Friday, I get a call from the Editorial department, with whom I’d applied for a job a couple of weeks earlier. Monday, I email Nick and ask if I’m eligible for re-hire, and ask if he’s comfortable with me talking to Editorial. I don’t want him to feel like I’m going behind his back, and I don’t want it to look like I’m getting around him in any way. So Nick writes back, says yes and yes, ad I call Editorial. We have a phone interview on Thursday, and it goes super well, and I’m waiting to hear back from them (they need to ask Nick to make sure that the issues with my employment were only related to attendance & punctuality, which as far as I know they were).
In the meantime, I’ve read a dozen books (from the Dresden Files which are incredibly fun and empty, to a Robert Parker novel which was just as empty, but nowhere near as fun, the last Harry Potter, &c, &c) and am currently reading The Ecstasy Club, by Douglas (?) Rushkoff.
The book’s about a cabal of ravers bent on immediate evolution to a higher state of consciousness. It’s essentially the concrete half of the story I was trying to write ten years ago. It’s really hard for me to read – the way these people talk and think is so close to me, and it’s bringing up questions about how I relate to spirituality and to the groups I belong to.
I asked a question at the meditation class last night (interesting note – I still don’t know what to call it. Shamata practice? Buddhist class? Temple?

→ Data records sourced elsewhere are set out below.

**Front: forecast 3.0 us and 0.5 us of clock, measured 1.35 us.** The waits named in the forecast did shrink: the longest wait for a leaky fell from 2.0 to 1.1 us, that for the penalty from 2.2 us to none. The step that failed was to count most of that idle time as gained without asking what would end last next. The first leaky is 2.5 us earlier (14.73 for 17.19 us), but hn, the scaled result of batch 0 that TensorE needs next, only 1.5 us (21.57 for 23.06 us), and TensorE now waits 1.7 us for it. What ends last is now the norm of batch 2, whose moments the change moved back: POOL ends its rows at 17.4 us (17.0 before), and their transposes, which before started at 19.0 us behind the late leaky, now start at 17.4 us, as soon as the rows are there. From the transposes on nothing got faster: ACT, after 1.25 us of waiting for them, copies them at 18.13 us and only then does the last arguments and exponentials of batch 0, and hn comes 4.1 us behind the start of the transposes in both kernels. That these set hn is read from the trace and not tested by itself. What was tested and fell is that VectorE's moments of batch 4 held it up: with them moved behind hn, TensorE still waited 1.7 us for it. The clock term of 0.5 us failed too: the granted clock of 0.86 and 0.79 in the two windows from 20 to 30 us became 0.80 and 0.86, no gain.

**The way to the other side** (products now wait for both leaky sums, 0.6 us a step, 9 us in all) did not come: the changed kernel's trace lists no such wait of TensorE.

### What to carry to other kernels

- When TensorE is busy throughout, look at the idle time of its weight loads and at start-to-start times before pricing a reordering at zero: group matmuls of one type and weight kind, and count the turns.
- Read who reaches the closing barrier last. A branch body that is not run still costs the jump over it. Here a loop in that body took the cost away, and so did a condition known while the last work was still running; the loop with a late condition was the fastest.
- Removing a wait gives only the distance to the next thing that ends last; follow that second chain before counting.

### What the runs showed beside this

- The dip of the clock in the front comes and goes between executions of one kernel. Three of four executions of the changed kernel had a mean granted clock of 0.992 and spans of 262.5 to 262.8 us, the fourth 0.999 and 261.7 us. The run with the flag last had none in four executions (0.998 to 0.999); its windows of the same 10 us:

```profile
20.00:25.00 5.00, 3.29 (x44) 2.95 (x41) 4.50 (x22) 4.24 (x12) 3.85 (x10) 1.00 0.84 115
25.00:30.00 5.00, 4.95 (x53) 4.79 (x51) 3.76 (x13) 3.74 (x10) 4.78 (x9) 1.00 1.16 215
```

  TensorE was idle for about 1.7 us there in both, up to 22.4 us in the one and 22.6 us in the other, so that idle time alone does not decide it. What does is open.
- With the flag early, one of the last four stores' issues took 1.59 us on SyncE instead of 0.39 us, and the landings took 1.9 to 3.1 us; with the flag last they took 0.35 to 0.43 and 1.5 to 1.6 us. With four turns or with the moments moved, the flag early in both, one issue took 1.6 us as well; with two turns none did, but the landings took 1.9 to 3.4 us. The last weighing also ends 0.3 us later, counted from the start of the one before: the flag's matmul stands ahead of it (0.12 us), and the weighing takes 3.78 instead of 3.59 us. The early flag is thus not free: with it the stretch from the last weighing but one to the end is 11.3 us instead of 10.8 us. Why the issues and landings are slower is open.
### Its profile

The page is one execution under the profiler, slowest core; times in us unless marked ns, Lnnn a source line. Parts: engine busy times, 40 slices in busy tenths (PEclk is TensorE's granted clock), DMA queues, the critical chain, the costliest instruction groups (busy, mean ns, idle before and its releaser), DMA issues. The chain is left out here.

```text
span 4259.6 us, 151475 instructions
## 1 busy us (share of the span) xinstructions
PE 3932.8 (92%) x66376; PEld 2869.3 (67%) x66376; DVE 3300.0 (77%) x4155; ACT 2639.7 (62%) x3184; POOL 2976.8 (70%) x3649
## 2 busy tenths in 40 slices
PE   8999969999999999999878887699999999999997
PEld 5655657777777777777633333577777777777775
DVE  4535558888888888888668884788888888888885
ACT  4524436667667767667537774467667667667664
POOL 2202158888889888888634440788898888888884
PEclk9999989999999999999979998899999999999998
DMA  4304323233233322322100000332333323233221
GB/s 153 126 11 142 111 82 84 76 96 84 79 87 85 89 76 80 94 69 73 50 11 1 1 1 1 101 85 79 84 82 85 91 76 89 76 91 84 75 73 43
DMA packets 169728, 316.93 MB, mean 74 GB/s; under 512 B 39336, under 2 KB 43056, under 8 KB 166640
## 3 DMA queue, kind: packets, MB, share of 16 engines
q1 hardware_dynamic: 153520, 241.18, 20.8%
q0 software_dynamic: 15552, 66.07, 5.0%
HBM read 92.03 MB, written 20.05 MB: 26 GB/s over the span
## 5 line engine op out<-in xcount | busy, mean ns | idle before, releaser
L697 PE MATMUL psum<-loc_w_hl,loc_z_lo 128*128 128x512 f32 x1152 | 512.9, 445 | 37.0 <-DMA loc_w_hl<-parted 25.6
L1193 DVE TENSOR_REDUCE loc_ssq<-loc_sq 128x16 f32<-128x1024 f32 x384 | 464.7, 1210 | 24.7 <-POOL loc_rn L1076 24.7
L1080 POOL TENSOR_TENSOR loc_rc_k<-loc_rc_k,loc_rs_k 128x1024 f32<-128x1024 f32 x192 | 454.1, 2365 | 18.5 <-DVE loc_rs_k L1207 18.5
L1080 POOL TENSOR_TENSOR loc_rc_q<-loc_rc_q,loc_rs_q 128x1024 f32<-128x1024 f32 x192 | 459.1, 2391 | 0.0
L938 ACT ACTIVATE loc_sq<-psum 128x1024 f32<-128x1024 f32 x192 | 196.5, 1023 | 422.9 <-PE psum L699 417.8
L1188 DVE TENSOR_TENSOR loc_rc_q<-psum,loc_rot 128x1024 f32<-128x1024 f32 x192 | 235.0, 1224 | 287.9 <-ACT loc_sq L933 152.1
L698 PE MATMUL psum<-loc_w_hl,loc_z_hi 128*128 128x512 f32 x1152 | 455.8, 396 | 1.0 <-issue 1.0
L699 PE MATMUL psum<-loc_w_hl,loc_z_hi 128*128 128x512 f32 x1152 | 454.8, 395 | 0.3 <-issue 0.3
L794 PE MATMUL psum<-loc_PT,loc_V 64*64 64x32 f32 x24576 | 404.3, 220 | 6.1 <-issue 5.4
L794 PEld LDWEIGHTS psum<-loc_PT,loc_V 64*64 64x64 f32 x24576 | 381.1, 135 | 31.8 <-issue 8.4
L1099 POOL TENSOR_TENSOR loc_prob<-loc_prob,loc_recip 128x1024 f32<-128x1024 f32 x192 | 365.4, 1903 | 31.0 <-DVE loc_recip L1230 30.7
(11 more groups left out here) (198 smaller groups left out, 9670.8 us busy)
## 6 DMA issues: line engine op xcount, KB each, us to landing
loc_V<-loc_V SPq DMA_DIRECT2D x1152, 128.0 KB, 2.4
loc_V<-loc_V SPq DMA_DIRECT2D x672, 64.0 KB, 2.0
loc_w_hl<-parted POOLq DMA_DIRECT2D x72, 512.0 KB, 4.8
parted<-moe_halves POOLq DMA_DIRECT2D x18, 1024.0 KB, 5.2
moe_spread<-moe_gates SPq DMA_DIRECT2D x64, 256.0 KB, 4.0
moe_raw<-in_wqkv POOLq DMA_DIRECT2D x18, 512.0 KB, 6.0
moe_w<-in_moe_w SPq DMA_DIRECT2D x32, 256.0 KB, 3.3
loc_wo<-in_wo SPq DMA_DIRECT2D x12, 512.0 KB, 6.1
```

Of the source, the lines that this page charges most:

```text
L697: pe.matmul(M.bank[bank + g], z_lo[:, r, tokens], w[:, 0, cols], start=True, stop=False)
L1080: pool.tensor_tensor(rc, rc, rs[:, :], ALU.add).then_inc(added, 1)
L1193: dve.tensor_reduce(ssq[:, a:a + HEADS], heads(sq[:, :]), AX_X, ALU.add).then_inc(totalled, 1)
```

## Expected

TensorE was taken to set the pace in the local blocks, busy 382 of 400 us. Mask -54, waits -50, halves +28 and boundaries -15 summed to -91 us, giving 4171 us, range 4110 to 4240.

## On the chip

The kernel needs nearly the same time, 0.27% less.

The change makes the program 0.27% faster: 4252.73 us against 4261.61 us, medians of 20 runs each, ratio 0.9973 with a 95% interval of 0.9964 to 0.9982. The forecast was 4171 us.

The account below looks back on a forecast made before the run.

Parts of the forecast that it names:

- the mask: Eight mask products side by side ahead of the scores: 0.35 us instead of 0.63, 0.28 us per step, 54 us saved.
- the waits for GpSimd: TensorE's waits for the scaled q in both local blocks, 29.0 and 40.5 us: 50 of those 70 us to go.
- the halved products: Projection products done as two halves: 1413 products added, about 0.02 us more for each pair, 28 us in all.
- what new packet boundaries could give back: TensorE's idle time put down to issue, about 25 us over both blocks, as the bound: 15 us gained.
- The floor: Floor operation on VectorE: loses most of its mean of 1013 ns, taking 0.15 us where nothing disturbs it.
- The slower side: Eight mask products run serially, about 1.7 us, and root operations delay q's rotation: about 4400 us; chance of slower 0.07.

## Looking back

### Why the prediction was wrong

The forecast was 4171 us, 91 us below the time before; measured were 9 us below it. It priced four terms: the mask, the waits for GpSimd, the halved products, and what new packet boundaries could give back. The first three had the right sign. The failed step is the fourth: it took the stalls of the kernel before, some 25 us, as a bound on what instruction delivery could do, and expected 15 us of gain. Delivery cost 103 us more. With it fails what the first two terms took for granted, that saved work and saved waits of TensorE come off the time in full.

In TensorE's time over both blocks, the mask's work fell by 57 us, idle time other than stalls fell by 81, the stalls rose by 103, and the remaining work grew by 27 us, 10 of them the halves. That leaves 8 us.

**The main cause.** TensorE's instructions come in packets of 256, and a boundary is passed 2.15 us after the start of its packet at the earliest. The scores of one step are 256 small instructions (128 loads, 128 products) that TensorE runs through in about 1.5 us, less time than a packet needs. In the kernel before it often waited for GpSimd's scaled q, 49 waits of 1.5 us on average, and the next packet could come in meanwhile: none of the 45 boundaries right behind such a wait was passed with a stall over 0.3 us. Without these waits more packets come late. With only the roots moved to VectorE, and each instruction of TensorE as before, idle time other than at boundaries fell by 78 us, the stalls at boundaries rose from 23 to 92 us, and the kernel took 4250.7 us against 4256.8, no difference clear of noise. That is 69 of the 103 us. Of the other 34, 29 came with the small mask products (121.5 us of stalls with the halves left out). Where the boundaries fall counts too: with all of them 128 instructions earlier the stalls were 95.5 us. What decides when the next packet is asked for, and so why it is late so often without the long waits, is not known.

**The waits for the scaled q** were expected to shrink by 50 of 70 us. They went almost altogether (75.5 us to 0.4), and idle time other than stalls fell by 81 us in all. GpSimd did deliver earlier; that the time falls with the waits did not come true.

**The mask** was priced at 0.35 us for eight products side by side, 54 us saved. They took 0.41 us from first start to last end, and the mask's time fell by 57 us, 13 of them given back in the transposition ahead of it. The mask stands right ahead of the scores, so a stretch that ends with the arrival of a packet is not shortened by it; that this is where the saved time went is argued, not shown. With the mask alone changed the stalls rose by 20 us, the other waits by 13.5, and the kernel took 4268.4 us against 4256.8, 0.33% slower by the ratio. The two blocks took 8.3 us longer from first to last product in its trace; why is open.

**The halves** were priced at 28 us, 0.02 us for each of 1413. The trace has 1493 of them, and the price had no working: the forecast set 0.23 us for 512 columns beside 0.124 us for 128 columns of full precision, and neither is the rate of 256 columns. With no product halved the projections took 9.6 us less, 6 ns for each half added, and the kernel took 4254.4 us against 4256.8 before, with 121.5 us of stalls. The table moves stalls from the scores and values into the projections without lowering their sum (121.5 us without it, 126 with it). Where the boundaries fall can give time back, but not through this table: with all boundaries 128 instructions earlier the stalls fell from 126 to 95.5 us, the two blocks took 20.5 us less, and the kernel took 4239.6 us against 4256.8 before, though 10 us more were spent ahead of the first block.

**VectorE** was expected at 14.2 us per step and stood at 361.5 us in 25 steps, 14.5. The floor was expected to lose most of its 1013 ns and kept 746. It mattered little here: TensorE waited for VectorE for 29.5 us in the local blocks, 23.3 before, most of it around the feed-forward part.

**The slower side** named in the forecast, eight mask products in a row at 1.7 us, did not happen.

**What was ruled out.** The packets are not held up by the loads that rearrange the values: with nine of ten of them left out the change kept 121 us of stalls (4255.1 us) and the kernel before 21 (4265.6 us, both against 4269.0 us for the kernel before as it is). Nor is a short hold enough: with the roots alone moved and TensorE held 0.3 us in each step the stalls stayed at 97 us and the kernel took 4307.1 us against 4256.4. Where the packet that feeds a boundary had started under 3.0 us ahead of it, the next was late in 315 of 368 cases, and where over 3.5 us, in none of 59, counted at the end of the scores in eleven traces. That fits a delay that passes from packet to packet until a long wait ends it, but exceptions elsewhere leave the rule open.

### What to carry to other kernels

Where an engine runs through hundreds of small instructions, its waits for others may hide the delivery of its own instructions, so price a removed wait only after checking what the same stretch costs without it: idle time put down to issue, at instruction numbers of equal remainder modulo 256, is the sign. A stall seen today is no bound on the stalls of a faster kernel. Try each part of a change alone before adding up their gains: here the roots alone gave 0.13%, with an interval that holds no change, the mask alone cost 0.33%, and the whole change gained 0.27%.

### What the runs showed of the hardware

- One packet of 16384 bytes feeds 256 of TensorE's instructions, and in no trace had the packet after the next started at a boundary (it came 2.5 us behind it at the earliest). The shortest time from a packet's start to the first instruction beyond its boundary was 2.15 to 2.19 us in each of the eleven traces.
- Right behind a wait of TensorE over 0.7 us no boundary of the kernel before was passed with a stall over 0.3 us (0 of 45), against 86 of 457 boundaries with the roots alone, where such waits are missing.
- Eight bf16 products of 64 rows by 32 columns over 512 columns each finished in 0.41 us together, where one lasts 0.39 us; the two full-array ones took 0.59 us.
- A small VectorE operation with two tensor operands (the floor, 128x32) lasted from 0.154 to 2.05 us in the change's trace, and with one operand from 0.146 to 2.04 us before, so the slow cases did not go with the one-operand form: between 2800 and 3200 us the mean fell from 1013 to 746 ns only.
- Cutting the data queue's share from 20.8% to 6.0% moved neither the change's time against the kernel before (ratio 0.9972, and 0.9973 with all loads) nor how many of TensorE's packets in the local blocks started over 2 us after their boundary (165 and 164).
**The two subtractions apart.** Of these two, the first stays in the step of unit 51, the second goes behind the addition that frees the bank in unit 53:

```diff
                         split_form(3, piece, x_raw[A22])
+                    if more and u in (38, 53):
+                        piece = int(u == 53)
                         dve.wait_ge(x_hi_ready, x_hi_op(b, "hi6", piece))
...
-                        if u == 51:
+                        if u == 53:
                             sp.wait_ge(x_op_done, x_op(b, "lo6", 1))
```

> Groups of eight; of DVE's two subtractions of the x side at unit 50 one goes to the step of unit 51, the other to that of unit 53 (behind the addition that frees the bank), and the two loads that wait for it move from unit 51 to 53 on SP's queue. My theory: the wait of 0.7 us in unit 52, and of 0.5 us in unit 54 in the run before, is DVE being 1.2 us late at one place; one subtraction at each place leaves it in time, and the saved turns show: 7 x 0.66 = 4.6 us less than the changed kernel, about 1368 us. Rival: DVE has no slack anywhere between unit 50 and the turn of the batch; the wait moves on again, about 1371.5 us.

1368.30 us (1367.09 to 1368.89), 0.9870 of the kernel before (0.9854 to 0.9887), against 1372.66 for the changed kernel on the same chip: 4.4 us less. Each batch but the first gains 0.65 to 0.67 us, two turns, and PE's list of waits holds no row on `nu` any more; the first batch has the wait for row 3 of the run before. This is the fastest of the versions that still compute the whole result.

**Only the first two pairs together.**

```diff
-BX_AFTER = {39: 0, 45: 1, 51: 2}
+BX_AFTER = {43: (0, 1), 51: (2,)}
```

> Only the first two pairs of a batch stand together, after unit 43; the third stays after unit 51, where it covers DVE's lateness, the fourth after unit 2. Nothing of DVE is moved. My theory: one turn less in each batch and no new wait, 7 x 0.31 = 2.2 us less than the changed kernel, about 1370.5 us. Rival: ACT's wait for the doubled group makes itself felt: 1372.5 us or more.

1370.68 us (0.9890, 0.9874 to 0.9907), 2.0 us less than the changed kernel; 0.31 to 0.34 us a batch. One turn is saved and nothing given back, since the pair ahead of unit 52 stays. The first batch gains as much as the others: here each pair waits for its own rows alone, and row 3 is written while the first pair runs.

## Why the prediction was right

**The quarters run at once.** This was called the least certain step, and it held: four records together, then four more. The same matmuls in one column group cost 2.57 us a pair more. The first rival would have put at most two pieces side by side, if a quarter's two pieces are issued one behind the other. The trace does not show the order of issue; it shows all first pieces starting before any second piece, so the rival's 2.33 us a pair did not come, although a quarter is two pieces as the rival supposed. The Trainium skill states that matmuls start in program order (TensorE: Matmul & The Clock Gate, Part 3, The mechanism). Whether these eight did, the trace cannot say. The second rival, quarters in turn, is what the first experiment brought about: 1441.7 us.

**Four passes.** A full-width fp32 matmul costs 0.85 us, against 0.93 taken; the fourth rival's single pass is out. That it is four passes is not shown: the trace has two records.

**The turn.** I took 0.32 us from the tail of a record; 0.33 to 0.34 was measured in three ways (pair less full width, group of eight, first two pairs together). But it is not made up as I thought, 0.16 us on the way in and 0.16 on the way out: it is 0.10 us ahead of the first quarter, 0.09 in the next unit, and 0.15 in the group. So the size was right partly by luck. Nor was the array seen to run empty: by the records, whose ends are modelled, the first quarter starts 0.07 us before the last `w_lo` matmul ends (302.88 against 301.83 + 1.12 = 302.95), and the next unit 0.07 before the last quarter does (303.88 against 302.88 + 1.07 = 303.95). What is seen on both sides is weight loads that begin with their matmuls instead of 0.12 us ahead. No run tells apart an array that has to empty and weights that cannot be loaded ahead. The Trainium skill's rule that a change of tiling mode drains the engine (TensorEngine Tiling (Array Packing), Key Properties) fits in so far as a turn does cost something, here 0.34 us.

I don’t even know which tradition these people practice) about engaging in the world. I was given a long answer about the three turnings of Buddhist teachings.
I don’t really know much, but it seems like the first turning involves renouncing the causes of suffering, the second involves working for others to end the suffering of all sentient beings, and the third turning is that the world is pure and our minds are pure, and an error in perception is the cause of suffering.
It’s like epicureanism, something else, and then gnosticism. However, there’s no sense of engagement anywhere. I think I must be missing something somewhere, but I couldn’t get any sense of an imperative to live in the world. Maybe it’s the lack of imperatives in buddhism?
The discussion grew out of a quote Josh brought and asked about, something like “Make an island of yourself. Make your refuge of yourself. There is no other refuge. Make truth your refuge. There is no other refuge.” Which sparked the discussion because people said that this sounded like first-turning teachings, and centered around renunciation. Someone else read this like Emerson’s Self Reliance. But I was reminded of this thing I heard somewhere about Muslims – as part o the Allah Ackbar thing (God is great, there is no God but God), there were sort of iterations of equivalence that went on to say “there is no truth but truth” as though truth and God were synonymous. Also an iteration equating God (and truth) to reality. The idea of seeking refuge in what is seems realy appealing, even if it’s totally not the teaching I was meant to get.